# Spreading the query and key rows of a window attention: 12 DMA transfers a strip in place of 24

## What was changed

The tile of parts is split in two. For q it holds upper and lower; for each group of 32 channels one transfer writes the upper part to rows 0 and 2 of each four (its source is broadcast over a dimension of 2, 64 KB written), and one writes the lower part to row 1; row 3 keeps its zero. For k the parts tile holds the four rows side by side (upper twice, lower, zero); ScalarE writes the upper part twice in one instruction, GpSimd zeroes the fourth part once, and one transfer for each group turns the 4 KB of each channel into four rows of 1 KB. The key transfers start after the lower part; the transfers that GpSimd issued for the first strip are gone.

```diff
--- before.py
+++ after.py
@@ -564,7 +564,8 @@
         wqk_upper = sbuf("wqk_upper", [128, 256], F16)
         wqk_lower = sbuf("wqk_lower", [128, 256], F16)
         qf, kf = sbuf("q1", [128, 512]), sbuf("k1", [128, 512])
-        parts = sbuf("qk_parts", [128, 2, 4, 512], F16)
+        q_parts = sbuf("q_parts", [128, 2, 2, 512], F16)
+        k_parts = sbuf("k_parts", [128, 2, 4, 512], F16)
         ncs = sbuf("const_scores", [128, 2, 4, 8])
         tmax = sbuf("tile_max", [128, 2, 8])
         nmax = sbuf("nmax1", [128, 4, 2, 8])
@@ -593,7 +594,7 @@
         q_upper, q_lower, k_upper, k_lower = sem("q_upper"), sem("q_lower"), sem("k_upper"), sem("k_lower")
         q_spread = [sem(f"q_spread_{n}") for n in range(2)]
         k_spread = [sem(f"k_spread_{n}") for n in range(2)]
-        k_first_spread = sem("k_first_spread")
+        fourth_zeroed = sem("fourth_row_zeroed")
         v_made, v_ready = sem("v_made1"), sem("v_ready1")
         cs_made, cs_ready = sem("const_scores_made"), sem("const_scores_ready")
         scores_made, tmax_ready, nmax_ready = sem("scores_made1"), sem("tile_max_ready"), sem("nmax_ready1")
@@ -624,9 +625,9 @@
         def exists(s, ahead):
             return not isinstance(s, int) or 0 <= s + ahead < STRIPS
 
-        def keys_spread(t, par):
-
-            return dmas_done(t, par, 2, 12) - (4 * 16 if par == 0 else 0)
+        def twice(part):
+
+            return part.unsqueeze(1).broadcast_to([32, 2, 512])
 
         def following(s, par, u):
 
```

→ Description of the task
Please reproduce all of the material exactly.

→ Completed task
# Spreading the query and key rows of a window attention: 12 DMA transfers a strip in place of 24

## What was changed

The tile of parts is split in two. For q it holds upper and lower; for each group of 32 channels one transfer writes the upper part to rows 0 and 2 of each four (its source is broadcast over a dimension of 2, 64 KB written), and one writes the lower part to row 1; row 3 keeps its zero. For k the parts tile holds the four rows side by side (upper twice, lower, zero); ScalarE writes the upper part twice in one instruction, GpSimd zeroes the fourth part once, and one transfer for each group turns the 4 KB of each channel into four rows of 1 KB. The key transfers start after the lower part; the transfers that GpSimd issued for the first strip are gone.

```diff
--- before.py
+++ after.py
@@ -564,7 +564,8 @@
         wqk_upper = sbuf("wqk_upper", [128, 256], F16)
         wqk_lower = sbuf("wqk_lower", [128, 256], F16)
         qf, kf = sbuf("q1", [128, 512]), sbuf("k1", [128, 512])
-        parts = sbuf("qk_parts", [128, 2, 4, 512], F16)
+        q_parts = sbuf("q_parts", [128, 2, 2, 512], F16)
+        k_parts = sbuf("k_parts", [128, 2, 4, 512], F16)
         ncs = sbuf("const_scores", [128, 2, 4, 8])
         tmax = sbuf("tile_max", [128, 2, 8])
         nmax = sbuf("nmax1", [128, 4, 2, 8])
@@ -593,7 +594,7 @@
         q_upper, q_lower, k_upper, k_lower = sem("q_upper"), sem("q_lower"), sem("k_upper"), sem("k_lower")
         q_spread = [sem(f"q_spread_{n}") for n in range(2)]
         k_spread = [sem(f"k_spread_{n}") for n in range(2)]
-        k_first_spread = sem("k_first_spread")
+        fourth_zeroed = sem("fourth_row_zeroed")
         v_made, v_ready = sem("v_made1"), sem("v_ready1")
         cs_made, cs_ready = sem("const_scores_made"), sem("const_scores_ready")
         scores_made, tmax_ready, nmax_ready = sem("scores_made1"), sem("tile_max_ready"), sem("nmax_ready1")
@@ -624,9 +625,9 @@
         def exists(s, ahead):
             return not isinstance(s, int) or 0 <= s + ahead < STRIPS
 
-        def keys_spread(t, par):
-
-            return dmas_done(t, par, 2, 12) - (4 * 16 if par == 0 else 0)
+        def twice(part):
+
+            return part.unsqueeze(1).broadcast_to([32, 2, 512])
 
         def following(s, par, u):
 
```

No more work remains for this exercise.